42話
「こちらは……ルワガですか?」
「ネイキスたちから聞いた。それを食べると、魔力が回復して元気になるんだろう? ……俺には分からなかったが」
「召し上がったのですか?」
「……一応、毒見はした」
「毒見、ですか……ふふふ、わざわざありがとうございます」
ルワガは、魔法国家では一般流通されている果物だが、この村では食べる習慣がないのだろうな、と思い当たる。味付けなしではそれほど美味しくもないし、魔力の回復も実感できないのだから、当然なのかもしれない。
生前の母が、幼い自分に食べさせてくれた、ルワガの実。子供の口でも食べやすいようにと小さく切り分けられ、栄養のある甘い蜜が垂らされたそれを頬張ると、病んだ体が不思議と安らぐような心地がしていた。ロレッタへ惜しみない愛情を注いでくれる母の手と眼差しが、優しくて、温かくて、大好きだった。
「……いつまで見ている」
懐かしい気持ちで眺めていたが、横からかかった声に意識を引き戻される。振り向けば、リューズナードがなんだかバツの悪そうな顔をしていた。
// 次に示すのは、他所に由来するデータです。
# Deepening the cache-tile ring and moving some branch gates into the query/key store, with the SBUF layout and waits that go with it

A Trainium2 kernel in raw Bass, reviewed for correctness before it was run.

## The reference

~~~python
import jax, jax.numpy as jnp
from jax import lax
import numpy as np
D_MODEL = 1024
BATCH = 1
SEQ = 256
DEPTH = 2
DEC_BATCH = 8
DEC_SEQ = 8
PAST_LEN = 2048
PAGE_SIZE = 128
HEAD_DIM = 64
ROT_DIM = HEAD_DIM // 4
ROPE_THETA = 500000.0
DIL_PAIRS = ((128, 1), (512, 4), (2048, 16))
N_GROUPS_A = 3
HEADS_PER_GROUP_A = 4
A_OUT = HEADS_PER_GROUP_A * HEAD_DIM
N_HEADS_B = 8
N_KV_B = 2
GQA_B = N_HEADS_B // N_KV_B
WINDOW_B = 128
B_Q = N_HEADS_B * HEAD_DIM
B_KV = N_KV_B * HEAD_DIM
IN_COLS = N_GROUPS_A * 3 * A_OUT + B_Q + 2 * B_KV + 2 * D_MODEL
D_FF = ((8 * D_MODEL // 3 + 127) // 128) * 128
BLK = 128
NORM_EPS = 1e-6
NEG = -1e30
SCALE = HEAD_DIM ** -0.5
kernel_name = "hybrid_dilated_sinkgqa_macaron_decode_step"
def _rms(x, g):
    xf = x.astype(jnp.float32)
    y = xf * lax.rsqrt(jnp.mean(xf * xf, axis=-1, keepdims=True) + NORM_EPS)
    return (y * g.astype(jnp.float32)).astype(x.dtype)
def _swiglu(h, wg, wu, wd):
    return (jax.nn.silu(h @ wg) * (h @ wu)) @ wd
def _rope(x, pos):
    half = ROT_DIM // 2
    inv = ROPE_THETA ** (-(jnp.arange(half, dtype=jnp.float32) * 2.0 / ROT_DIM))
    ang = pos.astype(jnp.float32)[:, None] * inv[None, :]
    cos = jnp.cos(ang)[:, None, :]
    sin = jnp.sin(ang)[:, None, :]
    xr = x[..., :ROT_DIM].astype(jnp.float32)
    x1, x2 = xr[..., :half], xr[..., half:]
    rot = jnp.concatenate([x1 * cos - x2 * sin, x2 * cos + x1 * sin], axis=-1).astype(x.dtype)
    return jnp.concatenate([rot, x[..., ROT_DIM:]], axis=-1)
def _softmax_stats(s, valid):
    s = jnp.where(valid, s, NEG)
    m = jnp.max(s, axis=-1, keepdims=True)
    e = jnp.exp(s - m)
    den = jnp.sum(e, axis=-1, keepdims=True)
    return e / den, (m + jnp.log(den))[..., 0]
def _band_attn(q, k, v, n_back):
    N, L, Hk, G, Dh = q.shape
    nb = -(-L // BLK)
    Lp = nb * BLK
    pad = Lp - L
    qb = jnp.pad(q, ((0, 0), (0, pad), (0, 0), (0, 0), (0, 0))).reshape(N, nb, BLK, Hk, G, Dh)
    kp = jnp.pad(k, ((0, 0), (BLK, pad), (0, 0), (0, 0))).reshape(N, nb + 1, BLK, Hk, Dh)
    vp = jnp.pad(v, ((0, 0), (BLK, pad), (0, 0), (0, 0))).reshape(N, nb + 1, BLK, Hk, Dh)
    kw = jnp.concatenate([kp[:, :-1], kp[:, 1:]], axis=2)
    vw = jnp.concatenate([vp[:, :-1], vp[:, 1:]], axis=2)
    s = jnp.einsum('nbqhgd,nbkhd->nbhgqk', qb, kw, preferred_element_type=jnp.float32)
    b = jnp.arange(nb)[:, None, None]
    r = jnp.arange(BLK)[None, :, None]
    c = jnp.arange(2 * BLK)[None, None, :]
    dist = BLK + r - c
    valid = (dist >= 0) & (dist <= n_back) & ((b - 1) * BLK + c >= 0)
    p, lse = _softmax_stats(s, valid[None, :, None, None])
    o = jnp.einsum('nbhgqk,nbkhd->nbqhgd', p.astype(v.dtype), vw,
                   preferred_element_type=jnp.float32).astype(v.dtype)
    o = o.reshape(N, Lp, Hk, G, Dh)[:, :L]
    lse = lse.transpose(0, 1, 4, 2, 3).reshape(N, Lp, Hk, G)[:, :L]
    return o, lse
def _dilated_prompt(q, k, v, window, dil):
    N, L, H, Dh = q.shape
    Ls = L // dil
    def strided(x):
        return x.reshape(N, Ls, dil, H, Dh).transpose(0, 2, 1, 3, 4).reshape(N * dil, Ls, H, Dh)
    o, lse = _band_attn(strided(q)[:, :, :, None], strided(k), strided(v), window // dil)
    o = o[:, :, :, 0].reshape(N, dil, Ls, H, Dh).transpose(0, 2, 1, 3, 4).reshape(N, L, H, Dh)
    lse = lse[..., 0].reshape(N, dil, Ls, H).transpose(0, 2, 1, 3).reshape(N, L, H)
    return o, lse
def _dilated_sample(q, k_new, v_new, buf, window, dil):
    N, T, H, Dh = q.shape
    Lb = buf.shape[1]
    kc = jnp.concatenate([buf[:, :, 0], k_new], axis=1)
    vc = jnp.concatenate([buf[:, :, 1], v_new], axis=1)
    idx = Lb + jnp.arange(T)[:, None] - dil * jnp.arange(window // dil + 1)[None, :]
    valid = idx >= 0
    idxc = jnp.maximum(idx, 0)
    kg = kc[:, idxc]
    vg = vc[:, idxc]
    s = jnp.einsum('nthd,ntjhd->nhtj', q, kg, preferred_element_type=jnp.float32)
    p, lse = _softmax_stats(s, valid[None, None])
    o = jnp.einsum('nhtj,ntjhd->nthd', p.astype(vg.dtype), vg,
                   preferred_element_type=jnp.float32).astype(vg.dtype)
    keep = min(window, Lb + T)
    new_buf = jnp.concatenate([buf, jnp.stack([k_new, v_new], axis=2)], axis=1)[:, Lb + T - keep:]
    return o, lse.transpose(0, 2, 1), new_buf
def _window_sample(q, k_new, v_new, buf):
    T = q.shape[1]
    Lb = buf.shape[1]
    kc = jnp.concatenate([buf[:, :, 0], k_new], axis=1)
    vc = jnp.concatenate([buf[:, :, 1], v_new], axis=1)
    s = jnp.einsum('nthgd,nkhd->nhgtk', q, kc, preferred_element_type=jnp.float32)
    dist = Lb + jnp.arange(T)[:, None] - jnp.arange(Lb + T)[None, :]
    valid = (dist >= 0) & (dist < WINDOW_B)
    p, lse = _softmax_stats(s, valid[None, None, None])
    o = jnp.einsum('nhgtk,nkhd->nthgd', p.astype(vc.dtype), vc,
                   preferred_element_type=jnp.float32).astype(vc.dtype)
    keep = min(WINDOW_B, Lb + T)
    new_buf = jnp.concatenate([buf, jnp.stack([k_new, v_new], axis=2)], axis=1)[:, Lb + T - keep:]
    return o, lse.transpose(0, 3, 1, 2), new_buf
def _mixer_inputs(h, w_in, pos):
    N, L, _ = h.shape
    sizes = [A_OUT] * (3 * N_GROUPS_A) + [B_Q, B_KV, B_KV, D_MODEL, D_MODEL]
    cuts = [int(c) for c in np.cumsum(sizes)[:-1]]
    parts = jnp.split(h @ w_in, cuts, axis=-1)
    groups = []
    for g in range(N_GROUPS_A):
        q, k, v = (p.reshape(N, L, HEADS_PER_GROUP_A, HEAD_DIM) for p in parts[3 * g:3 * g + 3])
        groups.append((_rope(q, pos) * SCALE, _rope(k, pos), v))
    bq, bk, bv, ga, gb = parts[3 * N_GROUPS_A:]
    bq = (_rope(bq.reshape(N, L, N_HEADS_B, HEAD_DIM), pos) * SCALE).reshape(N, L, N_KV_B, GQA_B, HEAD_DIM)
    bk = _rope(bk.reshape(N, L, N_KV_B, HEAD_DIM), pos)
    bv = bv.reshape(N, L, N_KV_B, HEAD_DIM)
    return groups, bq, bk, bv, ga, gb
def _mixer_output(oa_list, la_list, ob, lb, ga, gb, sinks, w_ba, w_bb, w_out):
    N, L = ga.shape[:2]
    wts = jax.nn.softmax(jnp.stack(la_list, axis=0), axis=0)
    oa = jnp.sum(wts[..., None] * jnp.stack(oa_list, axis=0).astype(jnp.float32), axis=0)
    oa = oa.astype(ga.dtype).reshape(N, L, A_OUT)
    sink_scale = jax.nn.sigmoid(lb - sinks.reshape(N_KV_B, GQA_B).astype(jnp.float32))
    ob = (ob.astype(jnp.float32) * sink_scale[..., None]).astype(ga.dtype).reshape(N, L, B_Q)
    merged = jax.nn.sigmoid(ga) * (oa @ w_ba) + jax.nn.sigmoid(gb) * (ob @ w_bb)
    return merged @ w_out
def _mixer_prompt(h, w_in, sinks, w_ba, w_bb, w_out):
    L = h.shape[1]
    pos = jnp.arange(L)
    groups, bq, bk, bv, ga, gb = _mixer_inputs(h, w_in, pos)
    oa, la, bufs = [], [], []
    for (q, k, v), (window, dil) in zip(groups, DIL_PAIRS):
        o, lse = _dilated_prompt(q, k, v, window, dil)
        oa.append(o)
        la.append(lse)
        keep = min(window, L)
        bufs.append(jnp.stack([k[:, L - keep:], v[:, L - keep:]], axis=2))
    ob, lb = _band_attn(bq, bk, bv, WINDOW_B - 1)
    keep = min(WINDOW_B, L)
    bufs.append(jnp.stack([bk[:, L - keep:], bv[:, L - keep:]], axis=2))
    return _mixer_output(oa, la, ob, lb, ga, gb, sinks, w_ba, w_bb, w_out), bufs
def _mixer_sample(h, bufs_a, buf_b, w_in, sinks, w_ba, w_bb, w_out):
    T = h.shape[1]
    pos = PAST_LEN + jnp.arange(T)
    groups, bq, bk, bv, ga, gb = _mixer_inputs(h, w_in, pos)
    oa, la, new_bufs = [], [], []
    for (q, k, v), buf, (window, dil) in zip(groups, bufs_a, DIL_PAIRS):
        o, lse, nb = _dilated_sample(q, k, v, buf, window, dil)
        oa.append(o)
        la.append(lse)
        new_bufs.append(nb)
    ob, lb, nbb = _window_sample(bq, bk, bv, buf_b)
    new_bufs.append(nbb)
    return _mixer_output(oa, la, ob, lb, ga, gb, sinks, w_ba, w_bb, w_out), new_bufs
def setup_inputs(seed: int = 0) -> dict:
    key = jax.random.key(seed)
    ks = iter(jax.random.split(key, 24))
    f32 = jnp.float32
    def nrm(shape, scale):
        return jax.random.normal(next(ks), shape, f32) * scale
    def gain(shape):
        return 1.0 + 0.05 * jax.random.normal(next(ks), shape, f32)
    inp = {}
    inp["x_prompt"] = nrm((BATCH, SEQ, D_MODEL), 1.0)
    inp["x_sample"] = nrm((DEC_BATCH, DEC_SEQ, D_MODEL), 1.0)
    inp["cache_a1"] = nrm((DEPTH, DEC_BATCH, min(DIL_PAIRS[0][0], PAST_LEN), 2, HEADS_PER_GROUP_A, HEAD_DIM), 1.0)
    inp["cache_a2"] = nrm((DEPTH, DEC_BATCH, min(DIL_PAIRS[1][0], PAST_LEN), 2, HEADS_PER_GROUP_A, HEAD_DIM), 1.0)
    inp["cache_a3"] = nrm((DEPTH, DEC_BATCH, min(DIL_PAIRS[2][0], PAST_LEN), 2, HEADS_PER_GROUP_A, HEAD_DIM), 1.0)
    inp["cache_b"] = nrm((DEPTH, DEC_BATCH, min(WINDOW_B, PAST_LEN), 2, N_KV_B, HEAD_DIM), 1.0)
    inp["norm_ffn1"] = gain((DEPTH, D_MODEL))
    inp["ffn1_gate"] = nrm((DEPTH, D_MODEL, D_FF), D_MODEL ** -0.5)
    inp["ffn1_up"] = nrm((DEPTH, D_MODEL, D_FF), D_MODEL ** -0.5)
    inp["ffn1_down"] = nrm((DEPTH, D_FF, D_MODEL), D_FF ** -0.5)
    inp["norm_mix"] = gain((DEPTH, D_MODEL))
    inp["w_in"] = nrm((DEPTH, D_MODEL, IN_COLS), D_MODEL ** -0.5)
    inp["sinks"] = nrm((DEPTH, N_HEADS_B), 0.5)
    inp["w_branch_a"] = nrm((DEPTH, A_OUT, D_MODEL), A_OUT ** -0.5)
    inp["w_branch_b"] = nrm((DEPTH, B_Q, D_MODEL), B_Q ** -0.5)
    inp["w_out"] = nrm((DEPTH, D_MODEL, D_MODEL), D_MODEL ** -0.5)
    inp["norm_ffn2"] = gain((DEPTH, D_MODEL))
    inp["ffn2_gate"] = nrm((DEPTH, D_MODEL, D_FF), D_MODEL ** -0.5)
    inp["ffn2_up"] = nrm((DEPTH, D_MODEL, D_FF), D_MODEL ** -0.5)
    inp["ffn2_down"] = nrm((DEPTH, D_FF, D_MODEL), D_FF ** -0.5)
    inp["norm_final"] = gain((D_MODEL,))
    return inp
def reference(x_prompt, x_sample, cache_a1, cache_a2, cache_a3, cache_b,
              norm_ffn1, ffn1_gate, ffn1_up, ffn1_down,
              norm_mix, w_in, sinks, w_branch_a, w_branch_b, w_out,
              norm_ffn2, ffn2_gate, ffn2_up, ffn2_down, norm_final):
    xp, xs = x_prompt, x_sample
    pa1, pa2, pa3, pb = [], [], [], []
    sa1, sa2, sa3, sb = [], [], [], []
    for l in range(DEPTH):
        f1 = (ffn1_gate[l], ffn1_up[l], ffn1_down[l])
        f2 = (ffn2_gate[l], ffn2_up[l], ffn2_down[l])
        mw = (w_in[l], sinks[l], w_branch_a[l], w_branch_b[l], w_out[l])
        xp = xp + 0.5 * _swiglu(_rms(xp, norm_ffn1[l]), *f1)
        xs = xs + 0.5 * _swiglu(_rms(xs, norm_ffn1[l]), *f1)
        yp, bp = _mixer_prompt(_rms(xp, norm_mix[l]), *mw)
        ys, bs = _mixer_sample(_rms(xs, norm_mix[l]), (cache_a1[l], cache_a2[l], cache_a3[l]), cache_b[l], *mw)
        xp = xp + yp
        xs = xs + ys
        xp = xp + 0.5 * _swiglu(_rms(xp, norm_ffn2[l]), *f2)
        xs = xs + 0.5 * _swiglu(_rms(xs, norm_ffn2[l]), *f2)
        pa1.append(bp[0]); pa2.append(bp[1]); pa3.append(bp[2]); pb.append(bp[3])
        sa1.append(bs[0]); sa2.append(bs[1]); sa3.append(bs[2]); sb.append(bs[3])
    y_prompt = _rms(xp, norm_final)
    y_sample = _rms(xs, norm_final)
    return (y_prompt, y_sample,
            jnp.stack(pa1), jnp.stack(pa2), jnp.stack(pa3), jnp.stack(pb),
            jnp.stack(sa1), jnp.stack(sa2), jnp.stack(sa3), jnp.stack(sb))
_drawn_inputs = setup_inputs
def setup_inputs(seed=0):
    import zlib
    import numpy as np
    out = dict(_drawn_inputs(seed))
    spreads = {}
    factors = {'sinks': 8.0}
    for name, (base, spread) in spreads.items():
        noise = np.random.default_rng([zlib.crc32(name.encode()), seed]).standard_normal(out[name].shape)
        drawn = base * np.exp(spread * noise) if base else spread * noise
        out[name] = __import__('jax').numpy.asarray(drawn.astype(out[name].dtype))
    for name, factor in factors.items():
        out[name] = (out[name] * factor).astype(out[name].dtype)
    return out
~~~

「不揃いで悪かったな。俺は細かい作業があまり得意じゃない。腹に入れば同じだろう。さっさと食え」
「え……あ、もしかしますと、こちらは、リューズナードさんが切り分けてくださったのですか……?」
ふいっ、と顔を背けられる。
「……だったら、なんだ」
村の外にしか生息していないのだから、採ってきたのは彼だろうとは思ったが、切り分けたのは他の誰かだとばかり思っていた。勇猛に刀を振るう彼が、台所で小さなナイフを握る姿は、いまいち想像できない。
改めて見てみると、確かに皿の上の果実たちの中には、大きく口を開かないと入らないサイズのものもあれば、見失いそうなほど小さなサイズのものもあるし、不自然に角が突き出ているものもあれば、形が崩れてフォークが刺せなさそうな状態のものもある。母が用意してくれたものと比べて、明らかに見栄えが悪い。甘い蜜もかかっていない。けれど。
「ありがとうございます。いただきますね」
大きな欠片を半分に割り、フォークで刺して口へ運んだ。なんとも言えない味のする実をしっかり咀嚼して、喉の奥へと流し込む。
「とても美味しいです。なんだか少し、温かくなった気がします」
「……そうか」
枯渇していた魔力が戻る感覚もあるが、それ以上に、頑張って用意してくれたのだろう彼の気持ちが嬉しくて、ふわふわと温かい心地になった。